Cocaine also causes higher blood pressure, rapid heartbeat and breathing, and sweating. Taking a large amount of cocaine can cause shallow breathing, unpredictable or violent behaviour, twitching, hallucinations, chest pain, blurred vision, vomiting and even heart attacks.

Q: How long do the effects of cocaine last?

A: The cocaine high can last from five minutes to two hours. When users come down or “crash,” they feel very depressed, anxious and irritable. Many users take repeated doses to keep the high going and avoid the crash. Others try to modify the effects or stop binges with other drugs like alcohol, tranquillizers or heroin.

Q: Is it safer to snort, smoke or inject cocaine?

A: There is no safe way to use cocaine. All three ways have the same effects, but injecting or smoking cocaine produces these effects faster and more intensely than snorting.

No matter how cocaine is used, it can cause overdoses.

Q: What happens to people who use cocaine for a long time?

A: Using cocaine regularly over a long time can leave users agitated and cause mood swings and depression. It can also result in a loss of appetite, sleep problems and sexual problems.

When cocaine is snorted, it can damage tissue in the nose. Over time, snorting cocaine can cause stuffed, runny, chapped or bleeding noses, and holes in the barrier separating the nostrils.

People who smoke cocaine can develop lung and breathing problems. Some people cough up black phlegm or even blood.

People who inject cocaine—especially if they share needles—are at risk of getting infectious diseases like hepatitis and HIV (the virus that causes AIDS).

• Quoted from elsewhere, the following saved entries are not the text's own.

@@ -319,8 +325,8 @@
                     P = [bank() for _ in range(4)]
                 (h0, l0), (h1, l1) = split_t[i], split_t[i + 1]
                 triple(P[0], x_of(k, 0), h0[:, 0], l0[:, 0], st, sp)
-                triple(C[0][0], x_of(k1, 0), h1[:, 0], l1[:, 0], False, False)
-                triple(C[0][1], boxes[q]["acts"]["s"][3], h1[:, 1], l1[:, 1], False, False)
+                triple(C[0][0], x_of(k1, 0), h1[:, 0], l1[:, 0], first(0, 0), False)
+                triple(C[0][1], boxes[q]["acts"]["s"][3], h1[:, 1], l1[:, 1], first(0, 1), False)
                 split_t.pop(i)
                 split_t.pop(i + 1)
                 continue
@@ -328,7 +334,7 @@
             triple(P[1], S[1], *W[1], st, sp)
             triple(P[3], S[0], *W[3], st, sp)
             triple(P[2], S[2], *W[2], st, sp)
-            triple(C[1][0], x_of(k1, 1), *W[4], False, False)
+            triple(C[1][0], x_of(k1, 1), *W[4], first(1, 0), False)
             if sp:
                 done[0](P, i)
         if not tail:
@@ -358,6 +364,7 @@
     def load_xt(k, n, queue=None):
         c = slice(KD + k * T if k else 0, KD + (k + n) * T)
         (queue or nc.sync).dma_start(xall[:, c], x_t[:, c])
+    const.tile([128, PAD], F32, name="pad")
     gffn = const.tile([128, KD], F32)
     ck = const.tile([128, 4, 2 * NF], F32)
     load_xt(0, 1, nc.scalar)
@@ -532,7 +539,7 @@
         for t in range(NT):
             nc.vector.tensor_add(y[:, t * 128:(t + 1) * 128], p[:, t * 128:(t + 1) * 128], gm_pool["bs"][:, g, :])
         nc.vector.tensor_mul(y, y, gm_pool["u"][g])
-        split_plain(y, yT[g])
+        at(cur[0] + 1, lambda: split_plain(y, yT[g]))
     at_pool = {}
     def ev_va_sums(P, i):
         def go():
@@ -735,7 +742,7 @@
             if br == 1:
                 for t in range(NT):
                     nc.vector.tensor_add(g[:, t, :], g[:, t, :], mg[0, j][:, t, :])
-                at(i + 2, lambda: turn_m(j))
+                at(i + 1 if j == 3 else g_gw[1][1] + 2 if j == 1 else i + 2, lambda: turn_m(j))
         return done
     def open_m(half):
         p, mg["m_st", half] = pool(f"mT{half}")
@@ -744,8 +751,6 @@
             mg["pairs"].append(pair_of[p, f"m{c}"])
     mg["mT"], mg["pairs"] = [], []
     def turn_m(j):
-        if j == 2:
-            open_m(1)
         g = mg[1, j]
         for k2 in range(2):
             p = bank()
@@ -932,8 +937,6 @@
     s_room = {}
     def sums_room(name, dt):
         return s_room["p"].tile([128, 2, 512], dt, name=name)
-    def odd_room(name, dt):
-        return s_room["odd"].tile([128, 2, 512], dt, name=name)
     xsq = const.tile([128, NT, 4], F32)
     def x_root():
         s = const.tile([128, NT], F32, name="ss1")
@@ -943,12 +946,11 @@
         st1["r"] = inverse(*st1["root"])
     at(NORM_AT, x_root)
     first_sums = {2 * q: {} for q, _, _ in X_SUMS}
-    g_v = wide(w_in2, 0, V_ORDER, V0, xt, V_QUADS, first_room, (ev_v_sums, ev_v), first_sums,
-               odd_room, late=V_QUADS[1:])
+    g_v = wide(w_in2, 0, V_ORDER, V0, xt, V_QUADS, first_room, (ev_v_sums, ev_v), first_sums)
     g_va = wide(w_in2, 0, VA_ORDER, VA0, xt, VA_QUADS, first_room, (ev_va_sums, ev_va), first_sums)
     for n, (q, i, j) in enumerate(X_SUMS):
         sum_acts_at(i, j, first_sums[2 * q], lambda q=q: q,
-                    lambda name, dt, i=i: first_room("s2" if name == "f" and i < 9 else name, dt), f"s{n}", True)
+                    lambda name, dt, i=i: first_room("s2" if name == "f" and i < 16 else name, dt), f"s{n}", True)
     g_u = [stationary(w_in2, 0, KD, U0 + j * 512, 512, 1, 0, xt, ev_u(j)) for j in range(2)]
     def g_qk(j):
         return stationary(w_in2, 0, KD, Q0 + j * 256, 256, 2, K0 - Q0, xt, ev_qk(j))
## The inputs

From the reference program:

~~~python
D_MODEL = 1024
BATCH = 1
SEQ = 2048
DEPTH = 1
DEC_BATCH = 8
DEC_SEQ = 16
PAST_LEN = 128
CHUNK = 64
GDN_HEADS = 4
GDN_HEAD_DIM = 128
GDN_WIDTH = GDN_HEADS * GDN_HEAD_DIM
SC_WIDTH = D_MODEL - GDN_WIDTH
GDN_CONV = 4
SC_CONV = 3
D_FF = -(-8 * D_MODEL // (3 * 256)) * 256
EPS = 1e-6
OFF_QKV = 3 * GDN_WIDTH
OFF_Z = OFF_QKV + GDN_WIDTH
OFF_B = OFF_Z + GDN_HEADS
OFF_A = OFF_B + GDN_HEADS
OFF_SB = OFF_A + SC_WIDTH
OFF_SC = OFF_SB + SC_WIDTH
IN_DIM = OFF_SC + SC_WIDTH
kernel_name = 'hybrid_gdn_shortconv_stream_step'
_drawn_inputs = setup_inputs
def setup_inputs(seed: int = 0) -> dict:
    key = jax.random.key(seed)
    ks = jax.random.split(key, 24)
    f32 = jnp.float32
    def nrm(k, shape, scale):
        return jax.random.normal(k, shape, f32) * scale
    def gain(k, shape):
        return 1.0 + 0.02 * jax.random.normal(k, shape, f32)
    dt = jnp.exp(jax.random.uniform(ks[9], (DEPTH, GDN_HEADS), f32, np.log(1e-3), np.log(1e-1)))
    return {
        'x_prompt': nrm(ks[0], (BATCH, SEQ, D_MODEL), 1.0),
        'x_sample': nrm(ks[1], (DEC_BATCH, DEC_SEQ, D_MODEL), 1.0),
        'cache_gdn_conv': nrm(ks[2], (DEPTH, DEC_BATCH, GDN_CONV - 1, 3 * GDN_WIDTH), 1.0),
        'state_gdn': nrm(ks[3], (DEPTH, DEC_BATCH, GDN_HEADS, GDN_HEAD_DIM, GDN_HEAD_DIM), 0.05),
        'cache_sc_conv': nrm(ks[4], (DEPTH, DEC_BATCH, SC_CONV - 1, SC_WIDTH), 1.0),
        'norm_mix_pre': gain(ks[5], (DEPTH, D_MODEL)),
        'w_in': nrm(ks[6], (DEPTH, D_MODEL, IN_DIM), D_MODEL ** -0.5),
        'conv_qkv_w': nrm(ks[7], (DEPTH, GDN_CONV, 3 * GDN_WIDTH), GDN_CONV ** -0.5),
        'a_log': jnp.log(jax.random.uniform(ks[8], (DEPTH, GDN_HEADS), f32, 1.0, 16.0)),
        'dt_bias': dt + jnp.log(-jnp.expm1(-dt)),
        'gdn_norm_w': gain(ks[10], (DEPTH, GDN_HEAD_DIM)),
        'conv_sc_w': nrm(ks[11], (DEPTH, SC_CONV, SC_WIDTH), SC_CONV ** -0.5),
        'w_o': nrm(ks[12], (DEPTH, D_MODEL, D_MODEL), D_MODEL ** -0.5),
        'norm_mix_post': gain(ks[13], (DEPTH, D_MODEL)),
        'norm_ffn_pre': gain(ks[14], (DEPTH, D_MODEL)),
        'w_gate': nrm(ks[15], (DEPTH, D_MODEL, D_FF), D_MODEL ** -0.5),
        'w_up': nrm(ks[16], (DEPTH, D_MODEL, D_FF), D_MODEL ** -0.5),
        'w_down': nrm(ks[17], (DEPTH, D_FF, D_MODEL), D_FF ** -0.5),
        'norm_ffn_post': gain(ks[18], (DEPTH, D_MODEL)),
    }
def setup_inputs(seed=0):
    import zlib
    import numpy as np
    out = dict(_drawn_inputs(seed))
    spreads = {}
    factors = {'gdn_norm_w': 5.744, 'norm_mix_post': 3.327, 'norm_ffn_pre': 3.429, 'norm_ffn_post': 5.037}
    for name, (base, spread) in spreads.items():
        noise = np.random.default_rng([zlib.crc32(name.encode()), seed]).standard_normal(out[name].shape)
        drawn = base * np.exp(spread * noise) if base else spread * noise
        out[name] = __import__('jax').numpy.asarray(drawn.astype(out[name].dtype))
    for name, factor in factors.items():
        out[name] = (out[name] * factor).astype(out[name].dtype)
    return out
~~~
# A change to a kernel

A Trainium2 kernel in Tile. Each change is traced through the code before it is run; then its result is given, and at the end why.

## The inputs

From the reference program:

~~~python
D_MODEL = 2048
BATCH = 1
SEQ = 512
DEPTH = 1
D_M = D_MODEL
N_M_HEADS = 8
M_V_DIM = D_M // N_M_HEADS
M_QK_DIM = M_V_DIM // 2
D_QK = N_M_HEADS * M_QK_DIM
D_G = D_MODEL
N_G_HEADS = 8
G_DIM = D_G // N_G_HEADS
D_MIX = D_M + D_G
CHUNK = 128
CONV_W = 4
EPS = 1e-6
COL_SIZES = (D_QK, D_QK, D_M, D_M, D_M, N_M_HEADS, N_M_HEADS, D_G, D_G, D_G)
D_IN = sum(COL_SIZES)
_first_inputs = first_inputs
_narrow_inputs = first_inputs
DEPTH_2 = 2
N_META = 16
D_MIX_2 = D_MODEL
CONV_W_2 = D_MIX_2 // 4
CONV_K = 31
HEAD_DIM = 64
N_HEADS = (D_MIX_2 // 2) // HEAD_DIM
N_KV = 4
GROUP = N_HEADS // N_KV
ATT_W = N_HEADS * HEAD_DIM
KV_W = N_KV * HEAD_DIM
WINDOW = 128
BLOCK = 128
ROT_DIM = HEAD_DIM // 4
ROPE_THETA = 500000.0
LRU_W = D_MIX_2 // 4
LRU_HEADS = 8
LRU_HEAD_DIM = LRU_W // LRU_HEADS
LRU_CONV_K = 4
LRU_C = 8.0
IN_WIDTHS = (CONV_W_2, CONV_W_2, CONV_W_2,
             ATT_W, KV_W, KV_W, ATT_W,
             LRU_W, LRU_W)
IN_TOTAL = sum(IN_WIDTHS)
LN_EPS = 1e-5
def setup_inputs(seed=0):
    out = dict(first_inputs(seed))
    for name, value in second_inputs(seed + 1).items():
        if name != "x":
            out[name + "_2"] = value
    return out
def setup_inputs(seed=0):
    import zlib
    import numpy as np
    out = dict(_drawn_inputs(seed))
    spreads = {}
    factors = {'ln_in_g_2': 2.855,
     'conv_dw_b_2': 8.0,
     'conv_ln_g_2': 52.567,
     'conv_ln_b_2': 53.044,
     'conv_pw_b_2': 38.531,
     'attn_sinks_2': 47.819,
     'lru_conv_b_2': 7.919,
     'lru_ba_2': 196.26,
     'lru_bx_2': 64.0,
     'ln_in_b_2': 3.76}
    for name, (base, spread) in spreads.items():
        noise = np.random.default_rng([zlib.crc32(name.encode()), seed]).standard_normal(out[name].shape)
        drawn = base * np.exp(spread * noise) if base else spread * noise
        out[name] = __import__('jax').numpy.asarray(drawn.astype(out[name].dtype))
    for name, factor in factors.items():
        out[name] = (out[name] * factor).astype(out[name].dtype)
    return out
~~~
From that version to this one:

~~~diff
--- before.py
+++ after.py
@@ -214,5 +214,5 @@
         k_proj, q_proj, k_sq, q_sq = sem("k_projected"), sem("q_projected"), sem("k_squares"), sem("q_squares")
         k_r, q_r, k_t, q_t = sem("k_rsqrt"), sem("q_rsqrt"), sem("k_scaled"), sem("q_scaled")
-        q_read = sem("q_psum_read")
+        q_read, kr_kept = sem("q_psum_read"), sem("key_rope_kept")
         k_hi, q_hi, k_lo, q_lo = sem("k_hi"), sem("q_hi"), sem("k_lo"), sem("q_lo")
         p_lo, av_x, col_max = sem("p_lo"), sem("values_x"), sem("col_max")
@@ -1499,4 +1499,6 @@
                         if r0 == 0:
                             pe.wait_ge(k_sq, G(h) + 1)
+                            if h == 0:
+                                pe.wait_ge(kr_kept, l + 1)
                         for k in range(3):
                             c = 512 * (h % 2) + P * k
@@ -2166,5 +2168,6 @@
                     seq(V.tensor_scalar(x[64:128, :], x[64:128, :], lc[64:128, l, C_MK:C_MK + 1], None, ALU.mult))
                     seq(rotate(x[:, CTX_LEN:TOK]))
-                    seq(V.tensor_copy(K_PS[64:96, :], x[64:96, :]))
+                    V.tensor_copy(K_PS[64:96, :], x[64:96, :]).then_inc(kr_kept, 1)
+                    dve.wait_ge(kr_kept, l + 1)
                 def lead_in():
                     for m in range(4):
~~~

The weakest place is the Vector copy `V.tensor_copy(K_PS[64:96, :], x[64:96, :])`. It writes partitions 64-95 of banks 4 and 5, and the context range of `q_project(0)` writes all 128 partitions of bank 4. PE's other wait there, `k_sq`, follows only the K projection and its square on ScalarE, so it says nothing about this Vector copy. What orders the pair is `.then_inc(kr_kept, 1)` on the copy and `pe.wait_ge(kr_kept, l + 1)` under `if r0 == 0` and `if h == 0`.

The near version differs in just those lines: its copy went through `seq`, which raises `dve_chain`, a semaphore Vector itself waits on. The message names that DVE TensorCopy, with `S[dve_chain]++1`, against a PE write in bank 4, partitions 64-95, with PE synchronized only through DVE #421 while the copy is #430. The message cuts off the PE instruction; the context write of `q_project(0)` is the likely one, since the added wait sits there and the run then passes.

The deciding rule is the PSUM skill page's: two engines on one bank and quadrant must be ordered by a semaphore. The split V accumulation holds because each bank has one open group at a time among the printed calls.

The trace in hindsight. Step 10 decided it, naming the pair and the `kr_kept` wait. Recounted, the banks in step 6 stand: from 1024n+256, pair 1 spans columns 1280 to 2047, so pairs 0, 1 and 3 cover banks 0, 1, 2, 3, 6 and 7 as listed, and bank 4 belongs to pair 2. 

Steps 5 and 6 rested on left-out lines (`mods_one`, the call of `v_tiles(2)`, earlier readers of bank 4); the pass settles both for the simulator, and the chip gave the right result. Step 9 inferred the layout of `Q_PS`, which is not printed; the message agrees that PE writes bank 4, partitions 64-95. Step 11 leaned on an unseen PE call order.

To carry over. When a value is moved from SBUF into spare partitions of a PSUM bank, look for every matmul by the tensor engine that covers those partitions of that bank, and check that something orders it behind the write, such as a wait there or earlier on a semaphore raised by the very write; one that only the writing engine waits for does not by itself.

Q: Is crack more dangerous than cocaine?

A: Because it is smoked, crack reaches the blood and brain very quickly. Smoking it causes the most intense and addictive high. The sudden increase in cocaine in the blood may mean a greater chance of seizures, heart attack and stroke.

Q: Do people get addicted to cocaine and crack?

A: Yes. Cocaine can actually change people’s brain chemistry and create a craving that makes it very hard for them to stop using cocaine.

Crack is also addictive, and because it is smoked, an addiction can develop quickly. That is because crack reaches the brain quickly and causes a brief high, which is then followed by a severe low. That low makes people want to use more crack to get back to the high. This pattern can quickly lead to addiction.